By this, I mean stopping the practice, recreating the picture(s), demonstrating and bringing to life what you want the players to do at that specific moment on the pitch.
These are difficult skills which require practice and confidence. As coaches, we need to invest time in our planning, to ensure that we are clear about our intended outcomes. It’s an area of my coaching practice which I have developed and am continuing to work on. I now take more time in my planning, ensuring that my practice design allows me to get the outcomes I want and I utilise the coaching staff around me to support more effectively.

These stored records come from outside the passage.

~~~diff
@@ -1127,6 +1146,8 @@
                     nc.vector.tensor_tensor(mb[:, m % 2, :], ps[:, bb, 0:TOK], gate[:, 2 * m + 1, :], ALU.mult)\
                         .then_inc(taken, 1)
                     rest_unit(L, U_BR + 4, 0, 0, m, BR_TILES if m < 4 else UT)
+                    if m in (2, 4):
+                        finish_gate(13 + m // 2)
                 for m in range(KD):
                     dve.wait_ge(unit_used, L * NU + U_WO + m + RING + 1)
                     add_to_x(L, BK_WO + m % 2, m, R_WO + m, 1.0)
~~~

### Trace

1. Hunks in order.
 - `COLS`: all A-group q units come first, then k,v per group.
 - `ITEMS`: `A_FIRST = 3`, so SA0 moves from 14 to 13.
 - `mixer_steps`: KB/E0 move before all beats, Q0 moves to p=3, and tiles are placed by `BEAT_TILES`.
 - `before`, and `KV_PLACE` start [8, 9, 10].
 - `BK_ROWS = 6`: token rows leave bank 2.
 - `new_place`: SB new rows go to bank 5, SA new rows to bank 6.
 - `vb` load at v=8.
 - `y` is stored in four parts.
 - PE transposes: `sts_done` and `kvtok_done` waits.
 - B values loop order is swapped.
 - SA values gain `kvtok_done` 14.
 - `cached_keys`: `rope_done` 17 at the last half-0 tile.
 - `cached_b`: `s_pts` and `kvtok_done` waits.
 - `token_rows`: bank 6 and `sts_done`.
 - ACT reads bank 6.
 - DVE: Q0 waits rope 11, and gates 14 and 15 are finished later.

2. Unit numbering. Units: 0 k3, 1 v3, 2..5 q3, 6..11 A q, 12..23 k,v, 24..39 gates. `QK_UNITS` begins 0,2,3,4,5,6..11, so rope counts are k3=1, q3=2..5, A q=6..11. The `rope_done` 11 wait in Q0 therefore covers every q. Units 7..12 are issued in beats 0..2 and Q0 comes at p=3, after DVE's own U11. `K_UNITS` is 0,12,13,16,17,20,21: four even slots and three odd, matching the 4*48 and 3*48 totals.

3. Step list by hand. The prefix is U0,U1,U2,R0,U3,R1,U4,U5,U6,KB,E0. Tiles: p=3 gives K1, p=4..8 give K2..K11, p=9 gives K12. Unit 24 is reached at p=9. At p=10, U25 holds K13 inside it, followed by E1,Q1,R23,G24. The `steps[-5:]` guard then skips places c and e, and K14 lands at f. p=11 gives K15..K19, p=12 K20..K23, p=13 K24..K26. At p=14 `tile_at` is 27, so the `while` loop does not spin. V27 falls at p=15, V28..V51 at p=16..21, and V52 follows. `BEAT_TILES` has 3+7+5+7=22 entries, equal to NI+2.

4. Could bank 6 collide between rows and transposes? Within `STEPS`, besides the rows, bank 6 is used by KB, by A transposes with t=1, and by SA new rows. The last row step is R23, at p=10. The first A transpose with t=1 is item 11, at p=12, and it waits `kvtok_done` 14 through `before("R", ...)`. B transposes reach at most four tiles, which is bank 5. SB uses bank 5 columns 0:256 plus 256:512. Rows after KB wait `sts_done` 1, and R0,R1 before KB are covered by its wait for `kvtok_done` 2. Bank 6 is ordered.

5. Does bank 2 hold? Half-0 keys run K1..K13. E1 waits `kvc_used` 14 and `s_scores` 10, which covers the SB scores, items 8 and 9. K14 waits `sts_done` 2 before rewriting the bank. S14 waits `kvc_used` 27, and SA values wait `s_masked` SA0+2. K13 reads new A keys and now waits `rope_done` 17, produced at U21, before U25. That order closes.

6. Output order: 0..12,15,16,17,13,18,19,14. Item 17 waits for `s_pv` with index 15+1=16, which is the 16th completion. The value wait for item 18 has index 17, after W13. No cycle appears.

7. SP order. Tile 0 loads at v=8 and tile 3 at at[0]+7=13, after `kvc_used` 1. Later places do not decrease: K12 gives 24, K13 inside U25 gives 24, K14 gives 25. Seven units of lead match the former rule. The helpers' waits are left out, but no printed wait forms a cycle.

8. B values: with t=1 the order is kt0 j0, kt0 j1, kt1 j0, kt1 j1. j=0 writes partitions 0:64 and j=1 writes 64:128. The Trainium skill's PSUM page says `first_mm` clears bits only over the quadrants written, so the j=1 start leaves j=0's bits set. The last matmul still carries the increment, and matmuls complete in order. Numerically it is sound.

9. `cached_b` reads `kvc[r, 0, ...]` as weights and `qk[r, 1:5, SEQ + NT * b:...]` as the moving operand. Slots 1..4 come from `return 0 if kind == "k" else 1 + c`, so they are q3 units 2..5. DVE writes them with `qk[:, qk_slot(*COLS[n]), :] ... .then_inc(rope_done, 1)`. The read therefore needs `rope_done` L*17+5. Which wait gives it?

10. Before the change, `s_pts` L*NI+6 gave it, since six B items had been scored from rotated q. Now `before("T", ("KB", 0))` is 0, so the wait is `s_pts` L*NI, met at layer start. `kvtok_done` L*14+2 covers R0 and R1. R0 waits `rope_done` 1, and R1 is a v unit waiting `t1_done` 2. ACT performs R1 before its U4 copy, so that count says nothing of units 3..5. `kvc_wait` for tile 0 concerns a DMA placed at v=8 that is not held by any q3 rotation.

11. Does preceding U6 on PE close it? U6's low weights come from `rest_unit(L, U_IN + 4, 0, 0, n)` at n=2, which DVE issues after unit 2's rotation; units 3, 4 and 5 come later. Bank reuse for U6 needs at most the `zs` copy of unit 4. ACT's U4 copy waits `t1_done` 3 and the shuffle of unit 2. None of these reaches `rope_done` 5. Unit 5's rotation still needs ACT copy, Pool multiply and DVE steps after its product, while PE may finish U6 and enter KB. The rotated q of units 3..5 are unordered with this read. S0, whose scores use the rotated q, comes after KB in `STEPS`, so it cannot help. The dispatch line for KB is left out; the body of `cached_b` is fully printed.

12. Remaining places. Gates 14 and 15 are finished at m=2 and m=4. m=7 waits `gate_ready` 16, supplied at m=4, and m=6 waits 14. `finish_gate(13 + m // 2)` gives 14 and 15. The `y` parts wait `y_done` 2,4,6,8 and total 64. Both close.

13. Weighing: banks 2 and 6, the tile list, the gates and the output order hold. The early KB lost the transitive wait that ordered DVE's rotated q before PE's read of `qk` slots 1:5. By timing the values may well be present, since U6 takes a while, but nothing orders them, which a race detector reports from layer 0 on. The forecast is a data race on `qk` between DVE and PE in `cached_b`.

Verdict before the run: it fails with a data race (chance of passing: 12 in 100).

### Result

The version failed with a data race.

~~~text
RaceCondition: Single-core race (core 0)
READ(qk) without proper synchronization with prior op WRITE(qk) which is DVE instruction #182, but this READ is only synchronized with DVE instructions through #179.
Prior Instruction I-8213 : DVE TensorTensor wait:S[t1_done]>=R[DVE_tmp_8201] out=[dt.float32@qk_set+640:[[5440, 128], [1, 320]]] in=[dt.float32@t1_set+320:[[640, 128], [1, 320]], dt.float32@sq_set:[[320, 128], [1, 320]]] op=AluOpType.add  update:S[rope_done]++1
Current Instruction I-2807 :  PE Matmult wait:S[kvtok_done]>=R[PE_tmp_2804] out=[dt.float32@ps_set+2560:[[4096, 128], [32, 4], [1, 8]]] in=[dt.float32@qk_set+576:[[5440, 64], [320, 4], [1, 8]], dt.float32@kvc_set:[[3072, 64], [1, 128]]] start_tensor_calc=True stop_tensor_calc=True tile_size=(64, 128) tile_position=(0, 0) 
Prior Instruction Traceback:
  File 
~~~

Common coaching styles I see are - Guided Discovery and Observation and Feedback (find out more about these styles in the ‘coaching style’ blog) which are great ways to engage players and assist with learning but, as coaches, we must remember that we are the ‘teachers’ and players look to us for some of the answers. Also, players learn in different ways and for some there is no better way than recreating situations on the pitch and giving them the detail that they require “in action”.
Be mindful that we still want lots of ball rolling time, especially for younger players. Coaches can sometimes fall into the trap of getting carried away when intervening and players begin to switch off because they are made to stand still for too long. Consider timing your interventions and (if you can) voice record what you say - this is a great learning tool as you’ll be able to reflect on whether the information you have given is concise, clear and effective.
Every individual coach will have a bias when it comes to delivery - when you are next with your players, try to recognise what yours is.
Be brave and challenge yourself to stop the practice / show the players what you want as well as set challenges and provide some one to one feedback via a variety of intervention methods and coaching styles.